Birth control
Family planning, including contraceptive birth control, enables women to have the number of children they wish at the time they wish to have them. This ability gives women control over their reproductive lives, protects their health, allows them to plan their future and invest in their careers. Contraceptives also greatly reduce the need for abortion. Of our 6 million pregnancies each year, nearly half are unintended and nearly half of these end in abortion.

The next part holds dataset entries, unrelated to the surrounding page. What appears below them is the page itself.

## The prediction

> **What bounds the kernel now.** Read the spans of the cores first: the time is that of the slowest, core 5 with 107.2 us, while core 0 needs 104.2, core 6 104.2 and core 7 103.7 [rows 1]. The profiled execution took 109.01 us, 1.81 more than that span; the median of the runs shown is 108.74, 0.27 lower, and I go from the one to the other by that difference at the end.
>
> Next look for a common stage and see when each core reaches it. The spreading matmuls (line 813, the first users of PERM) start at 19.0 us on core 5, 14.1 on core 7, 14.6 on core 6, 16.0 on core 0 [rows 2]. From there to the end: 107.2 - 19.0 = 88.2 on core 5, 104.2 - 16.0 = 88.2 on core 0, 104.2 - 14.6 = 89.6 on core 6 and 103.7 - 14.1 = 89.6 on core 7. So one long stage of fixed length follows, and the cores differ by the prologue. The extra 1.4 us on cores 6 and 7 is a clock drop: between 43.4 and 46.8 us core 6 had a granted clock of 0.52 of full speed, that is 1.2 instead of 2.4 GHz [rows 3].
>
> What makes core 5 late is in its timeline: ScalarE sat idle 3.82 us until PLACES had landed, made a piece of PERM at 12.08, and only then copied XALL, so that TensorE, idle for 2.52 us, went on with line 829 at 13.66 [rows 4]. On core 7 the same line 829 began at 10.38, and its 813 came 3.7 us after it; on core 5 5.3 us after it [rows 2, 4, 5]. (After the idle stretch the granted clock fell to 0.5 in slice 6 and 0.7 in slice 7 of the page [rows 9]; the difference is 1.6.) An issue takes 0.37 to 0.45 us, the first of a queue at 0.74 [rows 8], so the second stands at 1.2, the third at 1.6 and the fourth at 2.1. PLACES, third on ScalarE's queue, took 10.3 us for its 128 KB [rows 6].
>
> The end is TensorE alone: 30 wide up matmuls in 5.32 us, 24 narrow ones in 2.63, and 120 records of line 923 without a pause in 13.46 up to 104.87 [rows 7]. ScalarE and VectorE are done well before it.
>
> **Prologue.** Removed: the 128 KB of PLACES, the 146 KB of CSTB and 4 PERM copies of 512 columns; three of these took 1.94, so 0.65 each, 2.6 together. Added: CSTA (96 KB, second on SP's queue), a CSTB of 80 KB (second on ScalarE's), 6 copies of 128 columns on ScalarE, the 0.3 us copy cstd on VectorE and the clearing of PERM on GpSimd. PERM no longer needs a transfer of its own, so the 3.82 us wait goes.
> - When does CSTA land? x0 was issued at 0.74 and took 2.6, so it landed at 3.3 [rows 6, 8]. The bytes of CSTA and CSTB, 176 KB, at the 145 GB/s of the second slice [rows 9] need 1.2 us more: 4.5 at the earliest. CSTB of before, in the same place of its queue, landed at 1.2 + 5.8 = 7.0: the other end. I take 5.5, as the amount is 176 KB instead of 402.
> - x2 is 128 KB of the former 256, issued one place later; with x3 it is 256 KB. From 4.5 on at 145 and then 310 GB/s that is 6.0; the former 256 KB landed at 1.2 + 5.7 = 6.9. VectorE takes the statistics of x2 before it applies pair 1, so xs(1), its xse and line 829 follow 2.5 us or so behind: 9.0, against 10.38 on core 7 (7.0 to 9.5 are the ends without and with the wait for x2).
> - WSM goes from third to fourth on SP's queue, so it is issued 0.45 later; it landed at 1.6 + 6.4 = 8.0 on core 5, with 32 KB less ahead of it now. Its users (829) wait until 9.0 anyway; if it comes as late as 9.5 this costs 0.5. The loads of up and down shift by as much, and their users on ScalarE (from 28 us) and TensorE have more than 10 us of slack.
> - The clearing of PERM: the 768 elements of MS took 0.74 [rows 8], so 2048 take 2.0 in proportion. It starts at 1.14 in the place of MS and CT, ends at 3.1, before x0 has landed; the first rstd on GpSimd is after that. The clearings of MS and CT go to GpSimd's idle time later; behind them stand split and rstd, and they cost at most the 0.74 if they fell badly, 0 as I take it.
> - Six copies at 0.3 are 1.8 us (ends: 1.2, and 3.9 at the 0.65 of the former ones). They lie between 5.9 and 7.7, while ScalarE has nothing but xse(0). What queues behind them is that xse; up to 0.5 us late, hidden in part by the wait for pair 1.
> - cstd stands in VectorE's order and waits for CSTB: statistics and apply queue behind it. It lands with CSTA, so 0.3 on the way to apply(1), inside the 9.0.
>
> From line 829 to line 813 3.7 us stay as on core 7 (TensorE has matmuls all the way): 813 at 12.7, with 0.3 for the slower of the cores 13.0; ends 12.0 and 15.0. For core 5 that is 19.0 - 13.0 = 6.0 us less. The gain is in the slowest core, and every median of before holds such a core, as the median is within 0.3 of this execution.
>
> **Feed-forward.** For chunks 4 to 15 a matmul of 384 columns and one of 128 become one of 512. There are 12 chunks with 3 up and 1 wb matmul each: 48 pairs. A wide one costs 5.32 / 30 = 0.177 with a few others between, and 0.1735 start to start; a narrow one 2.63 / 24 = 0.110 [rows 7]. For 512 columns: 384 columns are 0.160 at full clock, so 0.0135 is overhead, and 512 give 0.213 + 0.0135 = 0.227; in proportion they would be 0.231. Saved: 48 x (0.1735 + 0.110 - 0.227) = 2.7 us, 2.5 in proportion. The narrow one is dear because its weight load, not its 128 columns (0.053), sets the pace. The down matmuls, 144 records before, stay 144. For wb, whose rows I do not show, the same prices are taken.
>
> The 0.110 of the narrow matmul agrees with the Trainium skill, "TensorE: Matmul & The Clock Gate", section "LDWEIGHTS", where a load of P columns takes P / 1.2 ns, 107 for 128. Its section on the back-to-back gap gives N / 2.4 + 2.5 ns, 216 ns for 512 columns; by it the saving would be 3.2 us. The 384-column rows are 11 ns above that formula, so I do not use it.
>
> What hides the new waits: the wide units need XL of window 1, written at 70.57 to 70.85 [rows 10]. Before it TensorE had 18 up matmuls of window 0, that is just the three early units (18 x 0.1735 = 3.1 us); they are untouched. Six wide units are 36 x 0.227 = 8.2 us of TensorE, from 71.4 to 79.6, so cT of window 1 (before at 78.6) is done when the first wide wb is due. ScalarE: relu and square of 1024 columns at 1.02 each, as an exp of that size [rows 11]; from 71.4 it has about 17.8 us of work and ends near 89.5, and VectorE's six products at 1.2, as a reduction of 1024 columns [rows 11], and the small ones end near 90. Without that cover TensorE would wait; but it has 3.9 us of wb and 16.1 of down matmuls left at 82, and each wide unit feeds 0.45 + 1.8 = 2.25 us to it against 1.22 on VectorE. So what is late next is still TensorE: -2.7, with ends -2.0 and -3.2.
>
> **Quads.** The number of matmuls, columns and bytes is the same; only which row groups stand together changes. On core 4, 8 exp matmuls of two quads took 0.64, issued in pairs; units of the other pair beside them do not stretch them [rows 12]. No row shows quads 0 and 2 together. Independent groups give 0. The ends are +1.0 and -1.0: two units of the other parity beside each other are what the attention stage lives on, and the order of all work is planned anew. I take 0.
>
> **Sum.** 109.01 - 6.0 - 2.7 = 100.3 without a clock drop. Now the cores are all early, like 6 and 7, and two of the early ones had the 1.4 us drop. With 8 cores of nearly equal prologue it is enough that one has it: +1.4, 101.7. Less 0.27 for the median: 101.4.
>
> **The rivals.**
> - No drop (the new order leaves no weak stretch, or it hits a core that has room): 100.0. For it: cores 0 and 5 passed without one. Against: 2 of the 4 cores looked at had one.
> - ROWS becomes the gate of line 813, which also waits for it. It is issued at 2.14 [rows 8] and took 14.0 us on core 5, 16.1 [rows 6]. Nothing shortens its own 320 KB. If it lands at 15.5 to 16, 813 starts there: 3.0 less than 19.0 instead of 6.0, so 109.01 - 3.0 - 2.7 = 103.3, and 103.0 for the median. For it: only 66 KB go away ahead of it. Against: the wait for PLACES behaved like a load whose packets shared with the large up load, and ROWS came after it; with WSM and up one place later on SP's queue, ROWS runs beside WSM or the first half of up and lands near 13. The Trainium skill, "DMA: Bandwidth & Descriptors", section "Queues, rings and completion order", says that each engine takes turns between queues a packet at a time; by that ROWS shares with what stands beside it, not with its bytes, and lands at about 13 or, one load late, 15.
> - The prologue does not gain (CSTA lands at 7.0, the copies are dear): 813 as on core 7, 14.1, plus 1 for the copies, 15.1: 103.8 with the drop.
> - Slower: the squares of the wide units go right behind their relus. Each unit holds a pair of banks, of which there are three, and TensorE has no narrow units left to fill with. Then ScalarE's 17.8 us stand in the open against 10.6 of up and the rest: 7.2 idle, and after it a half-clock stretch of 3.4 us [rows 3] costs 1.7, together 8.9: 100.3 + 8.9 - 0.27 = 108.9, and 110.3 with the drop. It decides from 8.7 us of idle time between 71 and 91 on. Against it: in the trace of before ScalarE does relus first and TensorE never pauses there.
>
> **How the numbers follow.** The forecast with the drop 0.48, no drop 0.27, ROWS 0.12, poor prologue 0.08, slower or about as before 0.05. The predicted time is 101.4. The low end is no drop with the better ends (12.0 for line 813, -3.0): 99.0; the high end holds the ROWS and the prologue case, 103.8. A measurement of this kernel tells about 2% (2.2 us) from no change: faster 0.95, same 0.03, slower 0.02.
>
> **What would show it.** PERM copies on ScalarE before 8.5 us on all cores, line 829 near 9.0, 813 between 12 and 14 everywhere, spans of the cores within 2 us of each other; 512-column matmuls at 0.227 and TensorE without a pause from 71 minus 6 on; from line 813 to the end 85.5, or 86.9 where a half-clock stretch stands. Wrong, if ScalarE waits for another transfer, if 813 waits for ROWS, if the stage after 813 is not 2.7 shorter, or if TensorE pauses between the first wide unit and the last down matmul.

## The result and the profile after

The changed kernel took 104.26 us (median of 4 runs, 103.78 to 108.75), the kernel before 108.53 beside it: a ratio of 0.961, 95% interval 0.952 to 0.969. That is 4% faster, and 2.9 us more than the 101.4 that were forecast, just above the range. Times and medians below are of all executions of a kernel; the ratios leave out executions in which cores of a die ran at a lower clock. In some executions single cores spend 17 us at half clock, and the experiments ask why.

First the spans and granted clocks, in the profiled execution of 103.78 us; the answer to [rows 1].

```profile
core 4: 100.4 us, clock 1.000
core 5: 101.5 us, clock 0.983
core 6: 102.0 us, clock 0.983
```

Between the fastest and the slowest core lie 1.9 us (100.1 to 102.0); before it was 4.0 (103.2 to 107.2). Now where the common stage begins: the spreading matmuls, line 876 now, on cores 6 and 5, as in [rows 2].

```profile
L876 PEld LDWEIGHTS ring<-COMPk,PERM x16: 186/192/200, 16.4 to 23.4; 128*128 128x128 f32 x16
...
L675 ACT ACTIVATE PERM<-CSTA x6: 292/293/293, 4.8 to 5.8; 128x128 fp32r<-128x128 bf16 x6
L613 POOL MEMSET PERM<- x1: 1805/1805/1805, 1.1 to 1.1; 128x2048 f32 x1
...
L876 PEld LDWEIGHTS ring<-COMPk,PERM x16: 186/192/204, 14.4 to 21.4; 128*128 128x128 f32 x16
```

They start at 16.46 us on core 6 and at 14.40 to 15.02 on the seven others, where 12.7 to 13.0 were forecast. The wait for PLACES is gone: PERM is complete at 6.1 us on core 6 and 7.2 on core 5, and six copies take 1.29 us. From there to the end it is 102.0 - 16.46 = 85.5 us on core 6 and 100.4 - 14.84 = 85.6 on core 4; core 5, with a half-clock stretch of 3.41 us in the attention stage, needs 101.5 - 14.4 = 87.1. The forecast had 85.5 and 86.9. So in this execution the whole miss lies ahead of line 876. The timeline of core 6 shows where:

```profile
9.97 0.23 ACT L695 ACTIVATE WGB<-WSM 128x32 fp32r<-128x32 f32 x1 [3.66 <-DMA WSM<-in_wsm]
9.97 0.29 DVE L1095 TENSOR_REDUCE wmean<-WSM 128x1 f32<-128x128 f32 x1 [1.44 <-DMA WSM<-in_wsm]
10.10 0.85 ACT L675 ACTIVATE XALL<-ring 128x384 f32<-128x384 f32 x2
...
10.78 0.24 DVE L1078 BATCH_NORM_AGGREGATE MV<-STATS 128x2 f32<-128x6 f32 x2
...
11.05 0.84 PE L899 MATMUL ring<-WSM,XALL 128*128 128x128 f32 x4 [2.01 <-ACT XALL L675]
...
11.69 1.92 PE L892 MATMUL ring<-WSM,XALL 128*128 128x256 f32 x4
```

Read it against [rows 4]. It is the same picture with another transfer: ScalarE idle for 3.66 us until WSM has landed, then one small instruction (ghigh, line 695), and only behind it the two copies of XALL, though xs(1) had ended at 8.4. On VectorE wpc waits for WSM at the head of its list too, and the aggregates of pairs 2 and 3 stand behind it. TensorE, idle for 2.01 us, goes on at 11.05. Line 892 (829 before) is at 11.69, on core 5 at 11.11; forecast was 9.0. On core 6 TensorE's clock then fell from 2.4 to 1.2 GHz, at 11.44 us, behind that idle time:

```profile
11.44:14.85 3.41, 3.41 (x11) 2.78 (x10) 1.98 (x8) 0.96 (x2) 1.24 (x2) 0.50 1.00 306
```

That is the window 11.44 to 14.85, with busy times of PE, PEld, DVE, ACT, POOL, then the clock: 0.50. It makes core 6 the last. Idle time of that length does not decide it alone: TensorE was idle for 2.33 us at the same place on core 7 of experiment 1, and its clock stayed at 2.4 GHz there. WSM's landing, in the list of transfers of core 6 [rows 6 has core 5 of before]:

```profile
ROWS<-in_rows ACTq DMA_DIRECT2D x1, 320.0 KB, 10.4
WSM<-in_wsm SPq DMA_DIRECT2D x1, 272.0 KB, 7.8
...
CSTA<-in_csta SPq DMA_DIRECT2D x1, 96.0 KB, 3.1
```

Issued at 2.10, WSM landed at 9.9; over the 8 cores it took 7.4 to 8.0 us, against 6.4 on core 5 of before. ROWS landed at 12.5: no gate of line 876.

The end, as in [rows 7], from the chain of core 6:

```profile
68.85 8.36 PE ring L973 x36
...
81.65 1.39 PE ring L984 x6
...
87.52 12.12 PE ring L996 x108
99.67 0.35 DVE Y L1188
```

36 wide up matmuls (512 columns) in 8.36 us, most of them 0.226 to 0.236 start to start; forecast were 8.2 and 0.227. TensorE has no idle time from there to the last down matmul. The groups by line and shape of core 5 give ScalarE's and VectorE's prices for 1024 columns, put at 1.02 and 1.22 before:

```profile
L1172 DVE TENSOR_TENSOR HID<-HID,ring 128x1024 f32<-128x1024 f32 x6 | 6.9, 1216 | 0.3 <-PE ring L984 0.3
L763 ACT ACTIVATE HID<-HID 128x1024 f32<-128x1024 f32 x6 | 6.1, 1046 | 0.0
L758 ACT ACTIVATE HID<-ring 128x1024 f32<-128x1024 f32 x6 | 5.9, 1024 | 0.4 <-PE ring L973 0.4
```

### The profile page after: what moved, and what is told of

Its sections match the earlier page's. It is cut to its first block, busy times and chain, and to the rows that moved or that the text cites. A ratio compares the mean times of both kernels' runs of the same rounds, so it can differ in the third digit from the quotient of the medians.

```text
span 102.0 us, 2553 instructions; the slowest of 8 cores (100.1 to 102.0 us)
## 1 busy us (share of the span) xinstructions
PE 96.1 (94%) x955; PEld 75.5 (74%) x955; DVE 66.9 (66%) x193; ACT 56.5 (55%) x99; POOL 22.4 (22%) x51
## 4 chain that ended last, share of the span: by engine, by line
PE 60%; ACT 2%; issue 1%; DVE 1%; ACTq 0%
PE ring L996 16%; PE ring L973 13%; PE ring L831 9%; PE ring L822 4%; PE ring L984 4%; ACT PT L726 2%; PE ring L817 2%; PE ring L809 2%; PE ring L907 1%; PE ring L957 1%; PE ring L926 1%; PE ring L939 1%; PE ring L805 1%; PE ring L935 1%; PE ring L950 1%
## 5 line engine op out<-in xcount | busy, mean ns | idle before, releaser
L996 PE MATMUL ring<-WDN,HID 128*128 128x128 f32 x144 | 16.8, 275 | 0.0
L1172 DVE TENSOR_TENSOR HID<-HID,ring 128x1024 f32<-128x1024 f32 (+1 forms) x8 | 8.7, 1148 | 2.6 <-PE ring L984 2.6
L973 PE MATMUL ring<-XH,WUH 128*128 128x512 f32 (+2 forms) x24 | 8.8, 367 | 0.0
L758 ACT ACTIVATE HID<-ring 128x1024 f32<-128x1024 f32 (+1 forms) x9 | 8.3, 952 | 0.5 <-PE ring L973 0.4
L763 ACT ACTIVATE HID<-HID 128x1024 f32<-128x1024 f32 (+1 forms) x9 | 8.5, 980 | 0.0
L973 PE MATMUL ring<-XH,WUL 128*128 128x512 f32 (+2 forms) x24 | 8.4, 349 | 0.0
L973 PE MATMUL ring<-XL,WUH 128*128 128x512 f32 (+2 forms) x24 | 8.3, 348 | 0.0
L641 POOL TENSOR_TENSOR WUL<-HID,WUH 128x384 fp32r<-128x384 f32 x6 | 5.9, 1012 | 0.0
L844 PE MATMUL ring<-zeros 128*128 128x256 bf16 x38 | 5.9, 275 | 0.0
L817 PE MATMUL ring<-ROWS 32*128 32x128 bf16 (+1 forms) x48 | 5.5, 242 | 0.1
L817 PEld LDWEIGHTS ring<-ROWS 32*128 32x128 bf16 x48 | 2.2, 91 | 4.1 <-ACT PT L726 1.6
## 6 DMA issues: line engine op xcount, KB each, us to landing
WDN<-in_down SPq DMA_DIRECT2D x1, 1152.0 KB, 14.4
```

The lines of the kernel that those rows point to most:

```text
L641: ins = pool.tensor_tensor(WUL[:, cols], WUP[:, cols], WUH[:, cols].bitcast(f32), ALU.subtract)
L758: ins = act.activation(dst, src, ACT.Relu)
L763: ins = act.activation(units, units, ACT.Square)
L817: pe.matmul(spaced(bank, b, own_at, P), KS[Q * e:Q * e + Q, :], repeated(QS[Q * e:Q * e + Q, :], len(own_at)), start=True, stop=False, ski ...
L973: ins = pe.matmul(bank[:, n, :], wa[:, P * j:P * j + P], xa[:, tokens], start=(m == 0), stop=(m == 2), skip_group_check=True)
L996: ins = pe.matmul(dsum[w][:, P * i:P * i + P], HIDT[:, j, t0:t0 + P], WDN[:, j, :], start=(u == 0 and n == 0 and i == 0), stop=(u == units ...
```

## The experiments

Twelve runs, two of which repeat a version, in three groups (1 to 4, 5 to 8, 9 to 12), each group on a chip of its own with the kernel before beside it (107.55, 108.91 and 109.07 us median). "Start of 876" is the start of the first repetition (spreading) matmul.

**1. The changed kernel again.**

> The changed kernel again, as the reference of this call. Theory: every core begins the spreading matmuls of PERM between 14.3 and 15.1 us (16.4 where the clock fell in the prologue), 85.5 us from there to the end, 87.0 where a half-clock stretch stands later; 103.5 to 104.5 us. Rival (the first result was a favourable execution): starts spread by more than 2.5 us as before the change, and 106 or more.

Emergency contraception, sometimes referred to as Plan B or the morning-after pill, works like other hormonal birth control and does not harm or terminate an already-established pregnancy. This contraceptive is 95% effective in preventing pregnancy. Birth control opponents claim contraception separates sex from reproduction and leads to promiscuity and disease. Supporters say studies have shown these concerns to be unfounded and that access to contraception is a protected fundamental right which should not be impeded by another's personal beliefs.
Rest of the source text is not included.